= Spiritual materialism =

Term coined by Chögyam Trungpa

Spiritual materialism is a term coined by Chögyam Trungpa in his book Cutting Through Spiritual Materialism. The book is a compendium of his talks explaining Buddhism given while opening the Karma Dzong meditation center in Boulder, Colorado. He expands on the concept in later seminars that became books such as Work, Sex, Money. He uses the term to describe mistakes spiritual seekers commit which turn the pursuit of spirituality into an ego-building and confusion-creating endeavor, based on the idea that ego development is counter to spiritual progress.

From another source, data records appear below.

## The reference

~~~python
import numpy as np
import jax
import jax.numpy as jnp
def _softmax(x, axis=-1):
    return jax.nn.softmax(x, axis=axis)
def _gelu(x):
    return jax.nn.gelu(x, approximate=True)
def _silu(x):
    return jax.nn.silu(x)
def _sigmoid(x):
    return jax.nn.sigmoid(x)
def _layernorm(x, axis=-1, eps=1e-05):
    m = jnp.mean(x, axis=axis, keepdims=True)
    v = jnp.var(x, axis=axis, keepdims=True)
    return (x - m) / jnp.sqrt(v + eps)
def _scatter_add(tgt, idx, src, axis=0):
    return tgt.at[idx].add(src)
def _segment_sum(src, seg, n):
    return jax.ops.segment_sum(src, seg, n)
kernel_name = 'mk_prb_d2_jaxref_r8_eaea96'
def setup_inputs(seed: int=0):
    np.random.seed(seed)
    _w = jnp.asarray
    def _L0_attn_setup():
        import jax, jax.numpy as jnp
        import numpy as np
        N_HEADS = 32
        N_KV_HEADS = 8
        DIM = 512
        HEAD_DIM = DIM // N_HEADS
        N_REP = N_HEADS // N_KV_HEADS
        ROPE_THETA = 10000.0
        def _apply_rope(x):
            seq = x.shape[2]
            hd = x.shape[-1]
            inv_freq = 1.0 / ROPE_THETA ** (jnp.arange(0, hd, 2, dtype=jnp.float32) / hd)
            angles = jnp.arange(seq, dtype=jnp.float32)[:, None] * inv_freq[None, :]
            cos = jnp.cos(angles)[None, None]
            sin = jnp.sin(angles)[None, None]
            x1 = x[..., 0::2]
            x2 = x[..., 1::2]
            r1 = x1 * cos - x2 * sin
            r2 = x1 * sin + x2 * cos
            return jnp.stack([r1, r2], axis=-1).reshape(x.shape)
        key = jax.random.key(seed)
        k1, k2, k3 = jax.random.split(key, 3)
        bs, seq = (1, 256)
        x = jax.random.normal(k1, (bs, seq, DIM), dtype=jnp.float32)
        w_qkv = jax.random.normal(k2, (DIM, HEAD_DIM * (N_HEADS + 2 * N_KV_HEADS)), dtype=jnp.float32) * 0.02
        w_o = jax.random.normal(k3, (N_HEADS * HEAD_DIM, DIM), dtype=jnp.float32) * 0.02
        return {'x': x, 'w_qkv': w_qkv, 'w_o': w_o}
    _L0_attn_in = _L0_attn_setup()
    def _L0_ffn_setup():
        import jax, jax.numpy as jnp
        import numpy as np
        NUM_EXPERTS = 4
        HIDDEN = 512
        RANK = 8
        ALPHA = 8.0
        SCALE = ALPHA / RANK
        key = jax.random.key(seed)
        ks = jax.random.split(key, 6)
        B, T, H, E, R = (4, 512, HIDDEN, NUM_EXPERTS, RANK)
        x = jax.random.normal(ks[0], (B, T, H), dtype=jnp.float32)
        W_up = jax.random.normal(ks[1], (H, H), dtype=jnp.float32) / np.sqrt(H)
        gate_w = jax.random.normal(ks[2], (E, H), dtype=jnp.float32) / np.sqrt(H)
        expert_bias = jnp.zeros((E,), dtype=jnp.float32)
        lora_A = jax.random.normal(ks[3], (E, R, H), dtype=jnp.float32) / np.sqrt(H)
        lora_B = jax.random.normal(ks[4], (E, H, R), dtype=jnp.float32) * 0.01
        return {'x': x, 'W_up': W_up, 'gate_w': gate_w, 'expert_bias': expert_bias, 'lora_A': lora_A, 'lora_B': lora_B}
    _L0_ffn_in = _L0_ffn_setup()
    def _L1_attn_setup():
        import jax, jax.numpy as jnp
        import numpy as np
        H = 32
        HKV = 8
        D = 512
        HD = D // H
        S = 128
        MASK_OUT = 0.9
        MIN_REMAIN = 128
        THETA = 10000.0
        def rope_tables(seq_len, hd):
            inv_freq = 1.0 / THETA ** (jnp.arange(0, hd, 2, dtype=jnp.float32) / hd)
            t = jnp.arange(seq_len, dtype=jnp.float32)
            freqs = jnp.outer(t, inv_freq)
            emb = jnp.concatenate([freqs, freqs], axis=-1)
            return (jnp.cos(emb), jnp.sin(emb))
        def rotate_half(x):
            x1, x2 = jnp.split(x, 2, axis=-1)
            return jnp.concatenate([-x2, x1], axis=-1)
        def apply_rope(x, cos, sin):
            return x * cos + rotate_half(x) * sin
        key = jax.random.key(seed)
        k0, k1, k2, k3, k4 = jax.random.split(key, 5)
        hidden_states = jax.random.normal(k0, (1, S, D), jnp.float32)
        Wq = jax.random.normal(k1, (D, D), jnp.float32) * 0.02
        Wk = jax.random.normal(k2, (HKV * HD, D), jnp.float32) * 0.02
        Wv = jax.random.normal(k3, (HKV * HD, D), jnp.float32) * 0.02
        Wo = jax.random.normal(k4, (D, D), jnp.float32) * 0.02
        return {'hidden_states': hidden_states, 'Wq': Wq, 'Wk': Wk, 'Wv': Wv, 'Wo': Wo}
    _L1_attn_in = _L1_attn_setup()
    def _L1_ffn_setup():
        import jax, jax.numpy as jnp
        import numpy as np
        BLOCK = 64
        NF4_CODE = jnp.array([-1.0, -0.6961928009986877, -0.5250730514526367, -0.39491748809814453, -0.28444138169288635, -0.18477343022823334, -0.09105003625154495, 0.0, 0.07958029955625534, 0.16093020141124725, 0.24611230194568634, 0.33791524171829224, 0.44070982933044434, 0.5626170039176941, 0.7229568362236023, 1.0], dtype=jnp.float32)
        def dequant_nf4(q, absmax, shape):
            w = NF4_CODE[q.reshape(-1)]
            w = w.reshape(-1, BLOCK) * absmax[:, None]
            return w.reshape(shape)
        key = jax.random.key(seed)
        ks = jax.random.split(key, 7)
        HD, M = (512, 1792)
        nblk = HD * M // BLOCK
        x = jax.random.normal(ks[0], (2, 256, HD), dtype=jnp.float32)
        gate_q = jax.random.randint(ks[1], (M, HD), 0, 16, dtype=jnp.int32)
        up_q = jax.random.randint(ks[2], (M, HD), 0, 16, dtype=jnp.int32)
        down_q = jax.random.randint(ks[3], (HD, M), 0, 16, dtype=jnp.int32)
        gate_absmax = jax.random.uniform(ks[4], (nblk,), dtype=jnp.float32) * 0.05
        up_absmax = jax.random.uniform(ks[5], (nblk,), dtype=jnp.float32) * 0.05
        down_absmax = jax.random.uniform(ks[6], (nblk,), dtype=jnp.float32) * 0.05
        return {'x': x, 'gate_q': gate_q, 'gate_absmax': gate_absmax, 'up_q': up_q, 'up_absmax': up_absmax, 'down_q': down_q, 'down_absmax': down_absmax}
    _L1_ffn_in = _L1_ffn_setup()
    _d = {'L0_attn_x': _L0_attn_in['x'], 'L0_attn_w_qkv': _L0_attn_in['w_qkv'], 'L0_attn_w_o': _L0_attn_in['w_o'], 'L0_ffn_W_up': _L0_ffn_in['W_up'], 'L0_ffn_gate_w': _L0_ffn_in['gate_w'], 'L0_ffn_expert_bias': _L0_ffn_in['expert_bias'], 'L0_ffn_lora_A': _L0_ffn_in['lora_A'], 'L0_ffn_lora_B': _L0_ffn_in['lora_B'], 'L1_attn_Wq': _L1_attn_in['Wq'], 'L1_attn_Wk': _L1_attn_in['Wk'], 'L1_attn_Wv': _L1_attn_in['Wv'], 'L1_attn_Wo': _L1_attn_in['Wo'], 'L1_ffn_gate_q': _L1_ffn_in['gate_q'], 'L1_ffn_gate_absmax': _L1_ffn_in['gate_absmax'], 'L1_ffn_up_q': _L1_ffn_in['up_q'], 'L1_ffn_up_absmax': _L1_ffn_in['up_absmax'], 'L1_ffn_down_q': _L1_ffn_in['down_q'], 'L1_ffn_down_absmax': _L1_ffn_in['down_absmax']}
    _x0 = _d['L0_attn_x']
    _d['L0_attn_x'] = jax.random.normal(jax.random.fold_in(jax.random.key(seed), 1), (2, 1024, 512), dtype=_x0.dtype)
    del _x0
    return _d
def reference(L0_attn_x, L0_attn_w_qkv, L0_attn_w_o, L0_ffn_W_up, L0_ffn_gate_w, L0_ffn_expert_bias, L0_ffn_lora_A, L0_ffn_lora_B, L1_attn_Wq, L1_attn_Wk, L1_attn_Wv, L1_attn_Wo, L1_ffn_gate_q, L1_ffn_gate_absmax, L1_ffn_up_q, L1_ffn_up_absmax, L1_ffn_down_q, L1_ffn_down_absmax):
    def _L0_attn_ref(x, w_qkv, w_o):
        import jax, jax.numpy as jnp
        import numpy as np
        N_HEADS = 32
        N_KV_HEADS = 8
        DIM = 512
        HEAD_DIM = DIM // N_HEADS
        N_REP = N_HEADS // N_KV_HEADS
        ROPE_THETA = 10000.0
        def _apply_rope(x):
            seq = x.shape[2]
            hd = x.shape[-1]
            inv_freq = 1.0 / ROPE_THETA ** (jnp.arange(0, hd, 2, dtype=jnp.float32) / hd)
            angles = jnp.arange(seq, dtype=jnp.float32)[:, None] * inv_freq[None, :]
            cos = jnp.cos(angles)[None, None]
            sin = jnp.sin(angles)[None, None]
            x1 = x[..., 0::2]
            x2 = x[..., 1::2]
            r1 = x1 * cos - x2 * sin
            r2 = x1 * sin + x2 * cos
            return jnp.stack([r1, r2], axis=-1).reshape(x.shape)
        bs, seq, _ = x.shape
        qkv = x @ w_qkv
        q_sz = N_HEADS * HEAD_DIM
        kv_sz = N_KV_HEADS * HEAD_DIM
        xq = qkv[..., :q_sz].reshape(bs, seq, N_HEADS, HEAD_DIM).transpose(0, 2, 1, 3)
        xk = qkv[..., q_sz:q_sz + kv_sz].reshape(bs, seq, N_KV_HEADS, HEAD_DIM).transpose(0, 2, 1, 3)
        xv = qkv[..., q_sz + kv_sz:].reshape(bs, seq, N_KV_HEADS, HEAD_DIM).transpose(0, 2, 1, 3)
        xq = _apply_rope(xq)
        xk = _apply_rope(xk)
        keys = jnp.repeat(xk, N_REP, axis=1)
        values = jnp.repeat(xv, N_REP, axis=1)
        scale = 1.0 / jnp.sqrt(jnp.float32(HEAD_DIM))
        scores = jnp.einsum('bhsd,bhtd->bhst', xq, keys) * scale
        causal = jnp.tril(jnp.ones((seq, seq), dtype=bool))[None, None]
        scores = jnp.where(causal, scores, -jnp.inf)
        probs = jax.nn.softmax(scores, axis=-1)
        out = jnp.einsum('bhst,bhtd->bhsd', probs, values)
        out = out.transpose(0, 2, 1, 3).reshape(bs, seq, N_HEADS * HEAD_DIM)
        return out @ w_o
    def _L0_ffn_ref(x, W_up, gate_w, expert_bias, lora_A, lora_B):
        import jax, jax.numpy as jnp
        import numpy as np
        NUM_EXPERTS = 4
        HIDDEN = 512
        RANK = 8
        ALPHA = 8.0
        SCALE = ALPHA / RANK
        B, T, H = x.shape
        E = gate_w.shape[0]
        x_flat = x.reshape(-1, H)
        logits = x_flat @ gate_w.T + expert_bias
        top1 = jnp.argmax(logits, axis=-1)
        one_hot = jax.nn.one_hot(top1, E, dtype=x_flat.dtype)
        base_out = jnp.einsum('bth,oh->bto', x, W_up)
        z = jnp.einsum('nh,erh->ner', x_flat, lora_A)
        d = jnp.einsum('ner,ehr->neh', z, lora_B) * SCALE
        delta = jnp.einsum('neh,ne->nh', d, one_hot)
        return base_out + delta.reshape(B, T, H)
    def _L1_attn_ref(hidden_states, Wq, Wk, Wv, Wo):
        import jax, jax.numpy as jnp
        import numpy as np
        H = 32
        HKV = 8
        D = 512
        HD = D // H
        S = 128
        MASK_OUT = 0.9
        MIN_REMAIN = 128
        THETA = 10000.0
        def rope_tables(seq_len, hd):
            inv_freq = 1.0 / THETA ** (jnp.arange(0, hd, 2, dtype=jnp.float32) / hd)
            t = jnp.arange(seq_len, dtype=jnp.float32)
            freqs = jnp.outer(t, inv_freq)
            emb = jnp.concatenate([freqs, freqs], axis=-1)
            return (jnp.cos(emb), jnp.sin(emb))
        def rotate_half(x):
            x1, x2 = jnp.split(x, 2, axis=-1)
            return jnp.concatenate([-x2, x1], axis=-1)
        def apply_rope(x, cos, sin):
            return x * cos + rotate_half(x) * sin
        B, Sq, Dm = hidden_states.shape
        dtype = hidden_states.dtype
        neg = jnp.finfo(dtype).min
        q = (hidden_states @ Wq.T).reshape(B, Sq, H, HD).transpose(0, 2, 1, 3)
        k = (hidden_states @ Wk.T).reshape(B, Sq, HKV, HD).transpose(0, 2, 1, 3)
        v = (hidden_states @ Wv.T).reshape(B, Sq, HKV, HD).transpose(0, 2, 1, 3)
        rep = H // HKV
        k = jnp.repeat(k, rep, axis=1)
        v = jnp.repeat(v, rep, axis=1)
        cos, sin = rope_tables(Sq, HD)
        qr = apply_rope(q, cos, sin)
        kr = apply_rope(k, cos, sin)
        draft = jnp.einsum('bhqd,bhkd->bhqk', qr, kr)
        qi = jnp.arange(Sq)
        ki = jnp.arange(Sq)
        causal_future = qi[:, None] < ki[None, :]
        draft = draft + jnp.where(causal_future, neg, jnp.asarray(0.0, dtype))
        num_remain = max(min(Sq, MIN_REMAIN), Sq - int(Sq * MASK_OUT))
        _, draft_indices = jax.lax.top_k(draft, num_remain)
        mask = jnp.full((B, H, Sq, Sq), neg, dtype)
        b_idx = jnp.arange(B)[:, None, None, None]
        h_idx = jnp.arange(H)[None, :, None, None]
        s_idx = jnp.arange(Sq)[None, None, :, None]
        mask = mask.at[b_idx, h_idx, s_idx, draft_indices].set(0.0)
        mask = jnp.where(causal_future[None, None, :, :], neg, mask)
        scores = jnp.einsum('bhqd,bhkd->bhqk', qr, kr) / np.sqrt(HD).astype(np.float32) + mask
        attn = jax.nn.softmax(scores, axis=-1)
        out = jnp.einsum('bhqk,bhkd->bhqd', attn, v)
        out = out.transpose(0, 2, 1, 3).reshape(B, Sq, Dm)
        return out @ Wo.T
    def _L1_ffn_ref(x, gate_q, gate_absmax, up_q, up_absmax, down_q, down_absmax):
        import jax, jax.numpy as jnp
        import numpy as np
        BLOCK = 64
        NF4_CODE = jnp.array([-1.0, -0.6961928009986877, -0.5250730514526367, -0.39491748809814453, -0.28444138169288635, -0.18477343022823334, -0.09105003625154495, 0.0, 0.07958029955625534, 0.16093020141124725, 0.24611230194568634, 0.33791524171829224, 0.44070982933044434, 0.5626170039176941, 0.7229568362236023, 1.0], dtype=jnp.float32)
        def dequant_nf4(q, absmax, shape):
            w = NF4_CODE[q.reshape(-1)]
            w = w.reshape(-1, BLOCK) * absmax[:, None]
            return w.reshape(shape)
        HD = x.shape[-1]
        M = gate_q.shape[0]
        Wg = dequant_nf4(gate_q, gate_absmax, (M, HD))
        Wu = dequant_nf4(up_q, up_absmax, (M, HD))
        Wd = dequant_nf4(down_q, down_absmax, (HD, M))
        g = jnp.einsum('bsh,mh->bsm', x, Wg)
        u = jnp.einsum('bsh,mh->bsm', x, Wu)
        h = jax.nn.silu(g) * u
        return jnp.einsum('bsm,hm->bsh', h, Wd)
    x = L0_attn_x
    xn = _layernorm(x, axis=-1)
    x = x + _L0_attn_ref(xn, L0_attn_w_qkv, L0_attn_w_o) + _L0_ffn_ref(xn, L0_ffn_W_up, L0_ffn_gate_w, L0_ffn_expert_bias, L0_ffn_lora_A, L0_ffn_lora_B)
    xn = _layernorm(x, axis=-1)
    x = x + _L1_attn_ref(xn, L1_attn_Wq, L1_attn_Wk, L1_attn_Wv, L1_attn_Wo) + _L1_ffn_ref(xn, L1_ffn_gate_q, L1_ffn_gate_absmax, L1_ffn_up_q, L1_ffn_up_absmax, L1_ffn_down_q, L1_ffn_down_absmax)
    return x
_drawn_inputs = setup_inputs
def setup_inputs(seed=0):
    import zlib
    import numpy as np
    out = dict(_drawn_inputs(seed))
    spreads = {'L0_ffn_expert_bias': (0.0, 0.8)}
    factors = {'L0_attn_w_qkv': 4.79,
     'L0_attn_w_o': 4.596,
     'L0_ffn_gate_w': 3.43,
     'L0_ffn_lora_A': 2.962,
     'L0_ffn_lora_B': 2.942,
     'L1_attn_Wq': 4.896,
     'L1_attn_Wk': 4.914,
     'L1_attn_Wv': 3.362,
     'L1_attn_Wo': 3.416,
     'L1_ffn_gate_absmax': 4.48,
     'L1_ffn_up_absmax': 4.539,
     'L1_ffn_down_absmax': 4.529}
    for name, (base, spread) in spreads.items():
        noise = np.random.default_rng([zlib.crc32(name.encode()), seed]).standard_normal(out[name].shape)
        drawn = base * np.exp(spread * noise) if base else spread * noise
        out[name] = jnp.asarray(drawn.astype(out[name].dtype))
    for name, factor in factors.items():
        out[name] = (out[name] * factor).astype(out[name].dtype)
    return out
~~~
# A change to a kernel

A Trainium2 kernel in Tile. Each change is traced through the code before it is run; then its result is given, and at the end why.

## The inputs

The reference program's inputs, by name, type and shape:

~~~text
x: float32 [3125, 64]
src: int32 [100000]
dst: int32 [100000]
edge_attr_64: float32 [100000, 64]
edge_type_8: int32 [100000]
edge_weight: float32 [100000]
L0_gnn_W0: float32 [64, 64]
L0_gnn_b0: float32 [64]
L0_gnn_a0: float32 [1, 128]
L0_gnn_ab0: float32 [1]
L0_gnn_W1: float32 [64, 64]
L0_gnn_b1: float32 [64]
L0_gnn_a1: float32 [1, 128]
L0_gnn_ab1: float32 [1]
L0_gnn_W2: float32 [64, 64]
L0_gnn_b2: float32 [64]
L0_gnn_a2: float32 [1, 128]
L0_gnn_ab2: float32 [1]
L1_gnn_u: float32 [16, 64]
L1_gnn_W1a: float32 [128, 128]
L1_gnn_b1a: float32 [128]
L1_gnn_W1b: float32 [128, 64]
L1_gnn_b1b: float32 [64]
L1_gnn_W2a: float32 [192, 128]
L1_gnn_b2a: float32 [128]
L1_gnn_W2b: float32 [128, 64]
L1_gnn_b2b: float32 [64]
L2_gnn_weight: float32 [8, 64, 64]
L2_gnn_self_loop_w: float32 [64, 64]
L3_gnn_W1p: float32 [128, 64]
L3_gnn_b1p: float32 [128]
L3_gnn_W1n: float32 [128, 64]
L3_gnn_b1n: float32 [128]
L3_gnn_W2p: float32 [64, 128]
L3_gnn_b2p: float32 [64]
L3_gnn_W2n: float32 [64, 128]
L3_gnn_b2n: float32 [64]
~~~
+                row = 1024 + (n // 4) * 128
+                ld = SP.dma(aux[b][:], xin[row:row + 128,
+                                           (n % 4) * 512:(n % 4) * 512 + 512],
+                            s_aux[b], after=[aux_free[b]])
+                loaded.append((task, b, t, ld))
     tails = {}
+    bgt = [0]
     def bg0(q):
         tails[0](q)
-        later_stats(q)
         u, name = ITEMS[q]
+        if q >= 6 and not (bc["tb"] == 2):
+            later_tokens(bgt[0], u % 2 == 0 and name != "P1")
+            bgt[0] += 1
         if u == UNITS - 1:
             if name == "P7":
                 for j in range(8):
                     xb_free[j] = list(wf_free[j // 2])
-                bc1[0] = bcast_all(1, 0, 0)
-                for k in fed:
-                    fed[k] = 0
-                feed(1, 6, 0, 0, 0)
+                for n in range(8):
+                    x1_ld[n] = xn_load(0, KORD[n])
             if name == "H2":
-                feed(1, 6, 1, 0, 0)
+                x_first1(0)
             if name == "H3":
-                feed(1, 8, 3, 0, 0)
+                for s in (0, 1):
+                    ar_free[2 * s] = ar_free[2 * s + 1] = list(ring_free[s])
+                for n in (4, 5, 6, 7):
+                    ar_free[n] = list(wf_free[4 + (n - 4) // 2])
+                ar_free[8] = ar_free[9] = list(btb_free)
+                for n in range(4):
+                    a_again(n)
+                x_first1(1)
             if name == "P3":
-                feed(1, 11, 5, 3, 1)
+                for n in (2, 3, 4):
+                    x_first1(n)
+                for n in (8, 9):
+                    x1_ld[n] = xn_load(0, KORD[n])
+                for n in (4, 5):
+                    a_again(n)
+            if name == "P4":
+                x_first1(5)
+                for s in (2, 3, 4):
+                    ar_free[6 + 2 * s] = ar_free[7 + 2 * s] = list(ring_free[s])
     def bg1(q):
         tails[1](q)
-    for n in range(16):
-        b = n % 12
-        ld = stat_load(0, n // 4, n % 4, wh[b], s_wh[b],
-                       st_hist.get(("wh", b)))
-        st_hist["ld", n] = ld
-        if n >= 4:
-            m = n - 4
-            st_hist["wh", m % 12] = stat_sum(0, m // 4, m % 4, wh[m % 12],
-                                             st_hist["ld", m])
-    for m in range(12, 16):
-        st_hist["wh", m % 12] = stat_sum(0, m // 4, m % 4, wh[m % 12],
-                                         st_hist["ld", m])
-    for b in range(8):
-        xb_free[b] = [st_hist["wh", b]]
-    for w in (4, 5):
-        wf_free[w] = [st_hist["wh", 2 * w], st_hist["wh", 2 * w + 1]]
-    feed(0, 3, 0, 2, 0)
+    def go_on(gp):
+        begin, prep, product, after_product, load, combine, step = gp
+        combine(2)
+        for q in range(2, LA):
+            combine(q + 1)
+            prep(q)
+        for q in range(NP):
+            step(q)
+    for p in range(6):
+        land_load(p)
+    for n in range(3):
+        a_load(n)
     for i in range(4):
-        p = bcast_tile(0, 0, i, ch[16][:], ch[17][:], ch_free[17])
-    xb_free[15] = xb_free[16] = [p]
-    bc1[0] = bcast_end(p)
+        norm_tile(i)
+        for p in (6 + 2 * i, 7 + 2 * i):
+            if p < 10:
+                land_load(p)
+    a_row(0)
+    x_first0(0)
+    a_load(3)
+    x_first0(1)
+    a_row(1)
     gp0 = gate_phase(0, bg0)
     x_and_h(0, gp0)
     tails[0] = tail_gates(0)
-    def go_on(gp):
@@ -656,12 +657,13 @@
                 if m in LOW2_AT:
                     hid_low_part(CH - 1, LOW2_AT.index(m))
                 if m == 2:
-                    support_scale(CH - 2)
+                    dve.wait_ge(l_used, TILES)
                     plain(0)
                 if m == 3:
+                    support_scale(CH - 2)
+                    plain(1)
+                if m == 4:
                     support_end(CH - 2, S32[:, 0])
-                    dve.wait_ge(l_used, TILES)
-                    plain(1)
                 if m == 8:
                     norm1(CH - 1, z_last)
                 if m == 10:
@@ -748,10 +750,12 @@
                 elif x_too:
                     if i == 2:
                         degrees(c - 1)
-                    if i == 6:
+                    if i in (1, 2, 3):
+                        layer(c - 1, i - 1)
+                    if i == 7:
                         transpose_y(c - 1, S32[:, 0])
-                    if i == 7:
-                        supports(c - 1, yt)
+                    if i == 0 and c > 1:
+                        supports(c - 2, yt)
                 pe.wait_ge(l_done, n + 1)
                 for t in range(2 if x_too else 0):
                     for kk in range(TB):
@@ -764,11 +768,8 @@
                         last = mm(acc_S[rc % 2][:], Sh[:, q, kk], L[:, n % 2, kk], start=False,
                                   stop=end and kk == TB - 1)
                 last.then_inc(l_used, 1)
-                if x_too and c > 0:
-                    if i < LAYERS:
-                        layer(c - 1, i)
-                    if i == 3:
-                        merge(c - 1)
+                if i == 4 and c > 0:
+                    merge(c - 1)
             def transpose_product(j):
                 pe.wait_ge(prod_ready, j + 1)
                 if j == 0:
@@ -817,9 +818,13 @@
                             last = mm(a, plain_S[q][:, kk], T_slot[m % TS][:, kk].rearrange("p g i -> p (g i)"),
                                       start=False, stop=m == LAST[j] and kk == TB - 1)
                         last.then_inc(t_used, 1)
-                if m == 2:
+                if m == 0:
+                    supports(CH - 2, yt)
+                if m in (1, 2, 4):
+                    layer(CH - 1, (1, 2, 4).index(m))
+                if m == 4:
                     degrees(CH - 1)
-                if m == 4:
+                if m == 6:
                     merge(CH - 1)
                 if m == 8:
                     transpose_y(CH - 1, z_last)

Conventionally, it is used to describe capitalist and spiritual narcissism, commercial efforts such as "new age" bookstores and wealthy lecturers on spirituality; it might also mean the attempt to build up a list of credentials or accumulate teachings in order to present oneself as a more realized or holy person. Author Jorge Ferrer equates the terms "Spiritual materialism" and "Spiritual Narcissism", though others draw a distinction, that spiritual narcissism is believing that one deserves love and respect or is better than another because one has accumulated spiritual training instead of the belief that accumulating training will bring an end to suffering.

==Lords of Materialism==
In Trungpa's presentation, spiritual materialism can fall into three categories — what he calls the three "Lords of Materialism" (Tibetan: lalo literally "barbarian") — in which a form of materialism is misunderstood as bringing long-term happiness but instead brings only short-term entertainment followed by long-term suffering:

1. Physical materialism is the belief that possessions can bring release from suffering. In Trungpa's view, they may bring temporary happiness but then more suffering in the endless pursuit of creating one's environment to be just right. Or on another level it may cause a misunderstanding like, "I am rich because I have this or that" or "I am a teacher (or whatever) because I have a diploma (or whatever)."
2. Psychological materialism is the belief that a particular philosophy, belief system, or point of view will bring release from suffering. So seeking refuge by strongly identifying with a particular religion, philosophy, political party or viewpoint, for example, would be psychological materialism. From this the conventional usage of spiritual materialism arises, by identifying oneself as Buddhist or some other label, or by collecting initiations and spiritual accomplishments, one further constructs a solidified view of ego. Trungpa characterizes the goal of psychological materialism as using external concepts, pretexts, and ideas to prove that the ego-driven self exists, which manifests in a particular competitive attitude.
3. Spiritual materialism is the belief that a certain temporary state of mind is a refuge from suffering. An example would be using meditation practices to create a peaceful state of mind, or using drugs or alcohol to remain in a numbed out or a euphoric state. According to Trungpa, these states are temporary and merely heighten the suffering when they cease. So attempting to maintain a particular emotional state of mind as a refuge from suffering, or constantly pursuing particular emotional states of mind like being in love, will actually lead to more long-term suffering.

==Ego==
The underlying source of these three approaches to finding happiness is based, according to Trungpa, on the mistaken notion that one's ego is inherently existent and a valid point of view. He claims that is incorrect, and therefore the materialistic approaches have an invalid basis to begin with. The message in summary is, "Don't try to reinforce your ego through material things, belief systems like religion, or certain emotional states of mind." In his view, the point of religion is to show you that your ego doesn't really exist inherently. Ego is something you build up to make you think you exist, but it is not necessary and in the long run causes more suffering.